Atual prefeito de Manaus, Arthur Virgílio relembrou os dois episódios para afirmar que se sentiu abandonado pelo PSDB, que não se manifestou oficialmente sobre as ofensas que o presidente Jair Bolsonaro dirigiu a ele e ao governador de São Paulo, João Doria, na reunião ministerial de 22 de abril. Bolsonaro chamou os dois caciques tucanos de “bosta”.

“Já estou tão acostumado”, tripudiou, ressalvando que recebeu telefonemas de apoio do próprio Doria e do senador Tasso Jereissati (PSDB-CE), a quem se refere como “irmão”.

“Faltou solidariedade, o partido tem que estar junto das pessoas que foram atacadas. Se for acusação grave, a pessoa tem que se explicar. Mas uma pessoa injuriada, chamada do que o sujeito [Bolsonaro] me chamou, do que chamou o Doria, e o partido não se ofende?”

Lembrado que o PSDB tem um representante no primeiro escalão do governo Bolsonaro, Virgílio cobrou atitude solidária do ministro do Desenvolvimento Regional, Rogério Marinho. “E isso [os insultos] não mexeu com o Marinho? Dois companheiros de partido atingidos desse jeito, e ele prefere prestar os bons serviços a esse governo?”

Há 31 anos no partido - três vezes prefeito de Manaus, ministro, deputado e senador, líder da bancada - Virgílio diz que não vê “compatibilidade” entre o PSDB que sonha e o que está no governo Bolsonaro. Ele acha que o partido deve pedir a Marinho que se licencie ou se desfilie para continuar no cargo. “O PSDB tem razões históricas para não manter vínculo com alguém que defende a tortura, o Mário Covas foi cassado [pelo AI-5]”.

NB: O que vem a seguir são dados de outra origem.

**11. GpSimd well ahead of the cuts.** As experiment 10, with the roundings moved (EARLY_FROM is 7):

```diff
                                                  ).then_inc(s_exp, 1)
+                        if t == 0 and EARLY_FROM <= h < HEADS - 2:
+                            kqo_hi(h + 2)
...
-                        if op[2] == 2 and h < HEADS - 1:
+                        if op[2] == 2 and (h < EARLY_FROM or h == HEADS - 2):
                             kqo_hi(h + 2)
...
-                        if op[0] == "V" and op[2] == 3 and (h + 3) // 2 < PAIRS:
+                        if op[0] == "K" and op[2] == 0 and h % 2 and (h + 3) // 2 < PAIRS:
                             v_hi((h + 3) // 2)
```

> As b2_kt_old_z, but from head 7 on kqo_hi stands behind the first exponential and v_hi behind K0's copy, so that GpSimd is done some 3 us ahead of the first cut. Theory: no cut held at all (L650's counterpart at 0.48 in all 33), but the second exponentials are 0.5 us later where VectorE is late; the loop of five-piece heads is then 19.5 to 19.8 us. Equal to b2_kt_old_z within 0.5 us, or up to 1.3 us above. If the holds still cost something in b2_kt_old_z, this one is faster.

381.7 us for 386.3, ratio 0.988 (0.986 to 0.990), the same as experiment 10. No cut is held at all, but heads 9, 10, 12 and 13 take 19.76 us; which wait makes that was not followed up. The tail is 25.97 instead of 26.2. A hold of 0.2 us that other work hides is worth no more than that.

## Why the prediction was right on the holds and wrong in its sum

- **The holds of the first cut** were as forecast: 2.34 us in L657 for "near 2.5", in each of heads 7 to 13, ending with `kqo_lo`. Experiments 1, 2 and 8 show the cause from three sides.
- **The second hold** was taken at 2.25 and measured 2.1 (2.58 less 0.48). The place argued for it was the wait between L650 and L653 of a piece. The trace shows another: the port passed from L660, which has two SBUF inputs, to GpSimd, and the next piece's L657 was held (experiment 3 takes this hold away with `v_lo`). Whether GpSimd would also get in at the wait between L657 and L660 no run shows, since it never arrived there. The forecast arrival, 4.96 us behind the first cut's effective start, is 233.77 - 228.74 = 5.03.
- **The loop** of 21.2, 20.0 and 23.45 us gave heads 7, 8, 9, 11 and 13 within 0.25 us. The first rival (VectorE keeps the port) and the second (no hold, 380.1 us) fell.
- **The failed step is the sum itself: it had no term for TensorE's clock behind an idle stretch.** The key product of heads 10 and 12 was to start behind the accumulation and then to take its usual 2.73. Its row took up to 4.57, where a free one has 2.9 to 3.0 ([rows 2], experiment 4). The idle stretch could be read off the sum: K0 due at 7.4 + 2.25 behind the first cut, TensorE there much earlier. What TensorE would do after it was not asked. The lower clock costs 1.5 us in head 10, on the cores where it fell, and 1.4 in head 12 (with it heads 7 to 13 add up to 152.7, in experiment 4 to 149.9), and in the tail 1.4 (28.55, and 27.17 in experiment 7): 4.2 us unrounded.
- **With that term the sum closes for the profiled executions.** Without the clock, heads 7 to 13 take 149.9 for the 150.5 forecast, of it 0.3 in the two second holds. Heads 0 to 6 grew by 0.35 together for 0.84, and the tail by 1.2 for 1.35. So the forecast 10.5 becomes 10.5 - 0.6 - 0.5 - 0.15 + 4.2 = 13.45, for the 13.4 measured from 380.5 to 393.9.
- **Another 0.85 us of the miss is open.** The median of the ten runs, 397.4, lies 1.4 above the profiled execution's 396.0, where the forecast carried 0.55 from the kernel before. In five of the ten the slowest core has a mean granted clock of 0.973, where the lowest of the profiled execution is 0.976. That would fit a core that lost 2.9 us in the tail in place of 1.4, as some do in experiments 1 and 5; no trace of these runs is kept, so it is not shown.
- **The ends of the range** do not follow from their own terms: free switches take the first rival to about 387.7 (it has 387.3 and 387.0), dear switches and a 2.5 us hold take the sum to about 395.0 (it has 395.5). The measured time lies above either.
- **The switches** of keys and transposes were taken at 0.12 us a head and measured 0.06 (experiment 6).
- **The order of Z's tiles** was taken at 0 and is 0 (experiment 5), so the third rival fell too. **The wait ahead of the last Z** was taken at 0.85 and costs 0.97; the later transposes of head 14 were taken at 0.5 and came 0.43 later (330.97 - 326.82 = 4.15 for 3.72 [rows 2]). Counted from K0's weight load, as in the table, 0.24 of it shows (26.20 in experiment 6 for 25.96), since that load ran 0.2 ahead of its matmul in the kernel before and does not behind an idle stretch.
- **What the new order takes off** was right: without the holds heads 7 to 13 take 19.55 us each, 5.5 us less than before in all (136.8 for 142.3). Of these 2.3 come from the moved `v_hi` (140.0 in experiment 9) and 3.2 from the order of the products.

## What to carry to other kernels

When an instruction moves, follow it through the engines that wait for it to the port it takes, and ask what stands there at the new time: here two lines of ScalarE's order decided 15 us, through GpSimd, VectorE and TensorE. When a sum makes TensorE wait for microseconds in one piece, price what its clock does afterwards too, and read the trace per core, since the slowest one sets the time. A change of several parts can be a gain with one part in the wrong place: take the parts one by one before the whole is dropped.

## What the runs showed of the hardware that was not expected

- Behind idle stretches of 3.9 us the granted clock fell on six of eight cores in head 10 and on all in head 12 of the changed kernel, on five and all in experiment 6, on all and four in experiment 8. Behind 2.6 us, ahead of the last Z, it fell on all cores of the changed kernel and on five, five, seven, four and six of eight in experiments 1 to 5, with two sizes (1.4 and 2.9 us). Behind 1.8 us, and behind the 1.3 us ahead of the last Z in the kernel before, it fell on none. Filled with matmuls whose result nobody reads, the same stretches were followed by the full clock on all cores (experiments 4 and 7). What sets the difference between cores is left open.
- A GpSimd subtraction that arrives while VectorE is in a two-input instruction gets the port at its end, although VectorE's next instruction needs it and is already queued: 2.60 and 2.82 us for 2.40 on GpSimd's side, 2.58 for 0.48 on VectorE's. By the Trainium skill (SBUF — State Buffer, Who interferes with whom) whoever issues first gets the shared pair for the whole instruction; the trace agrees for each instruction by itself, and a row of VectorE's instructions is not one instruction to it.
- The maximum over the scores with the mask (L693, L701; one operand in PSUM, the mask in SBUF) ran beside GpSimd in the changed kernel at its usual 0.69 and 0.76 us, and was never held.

O prefeito tem concedido entrevistas a agências e veículos internacionais sobre o impacto do coronavírus no Amazonas e as consequências do descontrole da pandemia para os índios. Ele receia que a segunda onda da epidemia virá com a força de um “massacre”, mas não vê a reedição das cenas dramáticas da abertura de covas coletivas em Manaus, quando a capital promoveu até 167 enterros em um dia.

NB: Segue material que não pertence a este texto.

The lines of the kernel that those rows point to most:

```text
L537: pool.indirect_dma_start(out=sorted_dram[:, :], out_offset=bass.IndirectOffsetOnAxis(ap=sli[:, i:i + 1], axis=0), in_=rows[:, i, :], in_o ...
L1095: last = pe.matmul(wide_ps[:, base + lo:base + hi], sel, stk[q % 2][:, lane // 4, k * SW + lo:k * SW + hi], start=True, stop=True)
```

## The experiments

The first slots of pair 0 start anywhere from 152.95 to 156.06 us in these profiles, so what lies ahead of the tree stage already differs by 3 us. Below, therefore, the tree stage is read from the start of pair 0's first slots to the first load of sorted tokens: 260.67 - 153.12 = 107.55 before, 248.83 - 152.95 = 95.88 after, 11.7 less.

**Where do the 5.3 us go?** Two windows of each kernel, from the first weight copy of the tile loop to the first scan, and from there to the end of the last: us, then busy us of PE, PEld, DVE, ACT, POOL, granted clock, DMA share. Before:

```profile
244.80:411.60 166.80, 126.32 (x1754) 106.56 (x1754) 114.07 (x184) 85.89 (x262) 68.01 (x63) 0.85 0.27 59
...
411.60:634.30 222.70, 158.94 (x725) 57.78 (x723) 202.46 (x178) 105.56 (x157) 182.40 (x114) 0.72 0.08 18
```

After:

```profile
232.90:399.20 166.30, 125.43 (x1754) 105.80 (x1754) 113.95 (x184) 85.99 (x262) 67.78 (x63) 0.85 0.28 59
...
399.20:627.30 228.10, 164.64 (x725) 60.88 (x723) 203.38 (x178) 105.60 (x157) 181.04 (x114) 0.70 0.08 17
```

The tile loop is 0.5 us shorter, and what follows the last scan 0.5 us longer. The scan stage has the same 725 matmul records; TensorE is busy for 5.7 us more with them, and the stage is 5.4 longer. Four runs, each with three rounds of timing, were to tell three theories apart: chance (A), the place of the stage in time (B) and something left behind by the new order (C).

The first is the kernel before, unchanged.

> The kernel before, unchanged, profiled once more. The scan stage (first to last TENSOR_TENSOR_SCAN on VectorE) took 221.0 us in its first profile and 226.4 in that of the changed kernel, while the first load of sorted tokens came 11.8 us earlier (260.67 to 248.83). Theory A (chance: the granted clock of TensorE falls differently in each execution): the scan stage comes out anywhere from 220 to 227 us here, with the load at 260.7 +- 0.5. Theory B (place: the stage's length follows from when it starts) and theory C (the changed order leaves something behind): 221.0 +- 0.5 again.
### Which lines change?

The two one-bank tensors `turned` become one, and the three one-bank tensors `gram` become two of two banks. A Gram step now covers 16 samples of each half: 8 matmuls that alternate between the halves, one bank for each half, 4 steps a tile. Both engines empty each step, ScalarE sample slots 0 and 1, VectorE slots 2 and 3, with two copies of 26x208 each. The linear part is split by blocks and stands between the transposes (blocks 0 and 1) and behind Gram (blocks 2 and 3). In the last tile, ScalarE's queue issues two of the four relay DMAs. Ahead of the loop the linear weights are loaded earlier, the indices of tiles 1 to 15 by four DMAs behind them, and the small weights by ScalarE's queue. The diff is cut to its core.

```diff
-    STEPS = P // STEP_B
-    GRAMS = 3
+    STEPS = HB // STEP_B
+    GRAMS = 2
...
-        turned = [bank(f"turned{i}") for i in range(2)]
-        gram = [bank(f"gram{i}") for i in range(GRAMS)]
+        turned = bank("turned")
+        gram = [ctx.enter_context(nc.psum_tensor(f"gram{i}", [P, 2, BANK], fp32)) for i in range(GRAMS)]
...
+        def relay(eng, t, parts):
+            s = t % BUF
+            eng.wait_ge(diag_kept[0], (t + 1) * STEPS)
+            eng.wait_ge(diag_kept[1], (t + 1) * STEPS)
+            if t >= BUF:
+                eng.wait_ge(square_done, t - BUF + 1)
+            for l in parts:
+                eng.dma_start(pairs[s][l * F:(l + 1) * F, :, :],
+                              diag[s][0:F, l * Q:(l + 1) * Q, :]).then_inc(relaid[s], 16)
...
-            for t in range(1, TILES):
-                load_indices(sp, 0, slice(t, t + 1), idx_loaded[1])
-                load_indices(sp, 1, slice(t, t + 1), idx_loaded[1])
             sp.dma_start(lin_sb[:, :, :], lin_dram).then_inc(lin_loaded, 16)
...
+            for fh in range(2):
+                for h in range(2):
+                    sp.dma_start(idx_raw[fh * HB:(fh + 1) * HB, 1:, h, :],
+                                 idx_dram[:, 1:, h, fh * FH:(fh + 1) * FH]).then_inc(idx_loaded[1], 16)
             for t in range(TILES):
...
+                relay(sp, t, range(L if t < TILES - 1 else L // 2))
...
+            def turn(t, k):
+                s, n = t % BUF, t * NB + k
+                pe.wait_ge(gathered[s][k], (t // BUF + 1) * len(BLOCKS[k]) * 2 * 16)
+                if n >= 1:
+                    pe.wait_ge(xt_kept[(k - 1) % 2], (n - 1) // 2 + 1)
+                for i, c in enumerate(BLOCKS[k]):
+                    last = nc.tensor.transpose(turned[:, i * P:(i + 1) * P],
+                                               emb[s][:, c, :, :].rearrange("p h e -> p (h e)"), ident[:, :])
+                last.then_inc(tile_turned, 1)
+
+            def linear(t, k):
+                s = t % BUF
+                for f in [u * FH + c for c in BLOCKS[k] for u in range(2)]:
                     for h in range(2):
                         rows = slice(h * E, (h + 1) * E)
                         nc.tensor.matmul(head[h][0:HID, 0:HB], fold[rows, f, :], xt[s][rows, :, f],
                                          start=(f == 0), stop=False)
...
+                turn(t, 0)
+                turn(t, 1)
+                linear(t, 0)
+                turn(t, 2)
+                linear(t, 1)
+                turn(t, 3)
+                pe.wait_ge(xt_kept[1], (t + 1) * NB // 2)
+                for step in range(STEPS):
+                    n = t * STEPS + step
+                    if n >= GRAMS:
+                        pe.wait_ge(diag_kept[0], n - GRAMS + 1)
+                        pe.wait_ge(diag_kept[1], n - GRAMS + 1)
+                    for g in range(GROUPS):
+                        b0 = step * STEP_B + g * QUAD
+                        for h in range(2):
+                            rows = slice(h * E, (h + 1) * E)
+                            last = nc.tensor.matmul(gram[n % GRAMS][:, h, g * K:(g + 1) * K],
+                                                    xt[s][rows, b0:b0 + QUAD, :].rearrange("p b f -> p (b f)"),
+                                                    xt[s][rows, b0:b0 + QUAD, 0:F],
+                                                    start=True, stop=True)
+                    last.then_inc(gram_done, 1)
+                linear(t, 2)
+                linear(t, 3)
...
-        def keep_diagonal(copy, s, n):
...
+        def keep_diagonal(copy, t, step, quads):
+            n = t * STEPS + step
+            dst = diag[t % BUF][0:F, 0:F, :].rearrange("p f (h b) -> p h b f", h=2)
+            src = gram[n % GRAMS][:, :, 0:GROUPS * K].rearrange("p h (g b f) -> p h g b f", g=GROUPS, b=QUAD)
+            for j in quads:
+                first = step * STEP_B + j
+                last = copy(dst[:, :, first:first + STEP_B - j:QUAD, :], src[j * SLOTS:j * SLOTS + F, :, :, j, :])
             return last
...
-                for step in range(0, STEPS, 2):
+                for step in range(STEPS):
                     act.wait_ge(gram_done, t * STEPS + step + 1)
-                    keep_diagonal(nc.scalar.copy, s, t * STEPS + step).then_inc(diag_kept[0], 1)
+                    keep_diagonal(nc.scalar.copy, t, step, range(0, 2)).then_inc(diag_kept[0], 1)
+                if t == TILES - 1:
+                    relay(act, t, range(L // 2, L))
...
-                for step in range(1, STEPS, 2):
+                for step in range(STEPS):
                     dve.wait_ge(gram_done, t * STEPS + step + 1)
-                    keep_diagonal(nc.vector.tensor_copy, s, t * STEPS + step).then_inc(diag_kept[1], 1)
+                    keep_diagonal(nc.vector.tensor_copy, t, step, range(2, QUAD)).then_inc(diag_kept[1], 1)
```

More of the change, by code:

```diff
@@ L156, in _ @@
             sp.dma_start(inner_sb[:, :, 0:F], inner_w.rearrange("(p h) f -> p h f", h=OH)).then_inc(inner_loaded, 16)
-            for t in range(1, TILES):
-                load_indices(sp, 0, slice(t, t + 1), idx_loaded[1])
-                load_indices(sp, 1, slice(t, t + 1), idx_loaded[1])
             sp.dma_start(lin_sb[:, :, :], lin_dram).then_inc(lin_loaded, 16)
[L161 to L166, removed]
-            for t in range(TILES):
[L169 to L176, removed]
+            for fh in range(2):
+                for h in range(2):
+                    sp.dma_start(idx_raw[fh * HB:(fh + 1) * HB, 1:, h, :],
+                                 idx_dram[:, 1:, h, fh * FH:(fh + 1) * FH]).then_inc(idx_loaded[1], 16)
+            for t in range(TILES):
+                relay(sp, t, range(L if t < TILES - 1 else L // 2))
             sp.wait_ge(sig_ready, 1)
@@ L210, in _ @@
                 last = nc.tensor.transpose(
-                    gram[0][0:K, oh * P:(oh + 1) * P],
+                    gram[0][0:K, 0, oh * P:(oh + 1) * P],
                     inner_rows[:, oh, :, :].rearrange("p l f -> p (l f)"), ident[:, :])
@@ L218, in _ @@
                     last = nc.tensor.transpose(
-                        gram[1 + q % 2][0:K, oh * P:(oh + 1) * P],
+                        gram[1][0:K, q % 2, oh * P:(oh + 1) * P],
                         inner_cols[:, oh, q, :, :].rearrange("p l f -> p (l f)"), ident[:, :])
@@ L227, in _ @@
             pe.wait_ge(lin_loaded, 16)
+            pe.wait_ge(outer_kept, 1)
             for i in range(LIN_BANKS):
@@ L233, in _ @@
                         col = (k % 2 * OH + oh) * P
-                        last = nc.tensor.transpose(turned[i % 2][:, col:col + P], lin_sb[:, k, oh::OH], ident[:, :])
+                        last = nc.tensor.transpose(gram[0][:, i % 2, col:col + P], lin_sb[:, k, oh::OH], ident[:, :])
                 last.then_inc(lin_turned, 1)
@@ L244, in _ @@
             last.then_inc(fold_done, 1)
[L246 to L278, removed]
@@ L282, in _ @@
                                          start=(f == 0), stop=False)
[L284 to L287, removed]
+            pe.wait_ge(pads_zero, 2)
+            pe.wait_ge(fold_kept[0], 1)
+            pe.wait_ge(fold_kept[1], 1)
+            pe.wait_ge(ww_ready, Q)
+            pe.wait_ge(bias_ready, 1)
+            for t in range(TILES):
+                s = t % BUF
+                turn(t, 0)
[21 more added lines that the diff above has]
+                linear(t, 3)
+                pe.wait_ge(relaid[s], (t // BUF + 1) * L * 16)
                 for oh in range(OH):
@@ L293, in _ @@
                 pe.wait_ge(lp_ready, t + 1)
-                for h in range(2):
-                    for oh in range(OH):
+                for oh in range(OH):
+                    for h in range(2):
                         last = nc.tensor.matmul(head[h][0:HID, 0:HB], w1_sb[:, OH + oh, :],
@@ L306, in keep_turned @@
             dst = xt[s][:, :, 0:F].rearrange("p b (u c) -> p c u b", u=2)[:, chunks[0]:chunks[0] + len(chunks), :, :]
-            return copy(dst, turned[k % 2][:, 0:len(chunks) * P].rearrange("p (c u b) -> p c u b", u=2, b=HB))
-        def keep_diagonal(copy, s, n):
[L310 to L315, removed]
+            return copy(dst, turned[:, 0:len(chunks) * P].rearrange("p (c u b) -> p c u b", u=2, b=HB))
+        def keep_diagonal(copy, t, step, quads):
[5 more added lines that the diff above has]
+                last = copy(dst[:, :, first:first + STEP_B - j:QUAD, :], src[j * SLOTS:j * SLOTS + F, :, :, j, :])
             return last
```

Ele assegura que a Prefeitura atravessará a pandemia do ponto de vista financeiro com “tranquilidade”, mas com “intranquilidade” do ponto de vista social por causa do quadro recessivo da economia. Ele preparou os cofres para uma queda de arrecadação de até 30%, a folha de pagamento está garantida, formou um colchão de R$ 1,6 bilhão para investimento em obras de mobilidade e saneamento.

Rescindiu contratos de locação para abrigar três secretarias em um mesmo prédio, cortou cargos comissionados e reduziu em 25% contratos de fornecedores.

Com assento na Executiva tucana, acha que a realidade da pandemia não comporta um debate sobre o impeachment de Bolsonaro, mas que o PSDB terá de se posicionar mais à frente. “Falar disso agora só serve para tumultuar mais o quadro”. Ele ressalta que se o PSDB não der uma “guinada de 180 graus” e fizer oposição dura ao governo, vai se tornar um partido irrelevante e não disputará pra valer as eleições.

Conta que amigos até lhe recomendaram deixar o PSDB, e migrar para o Novo, mas ele critica a legenda, que recusa filiados com mandato. “E quem foi eleito pelo Novo e conquistou um mandato, agora terá que sair? Porque se mandato conspurca, o filiado já foi conspurcado”.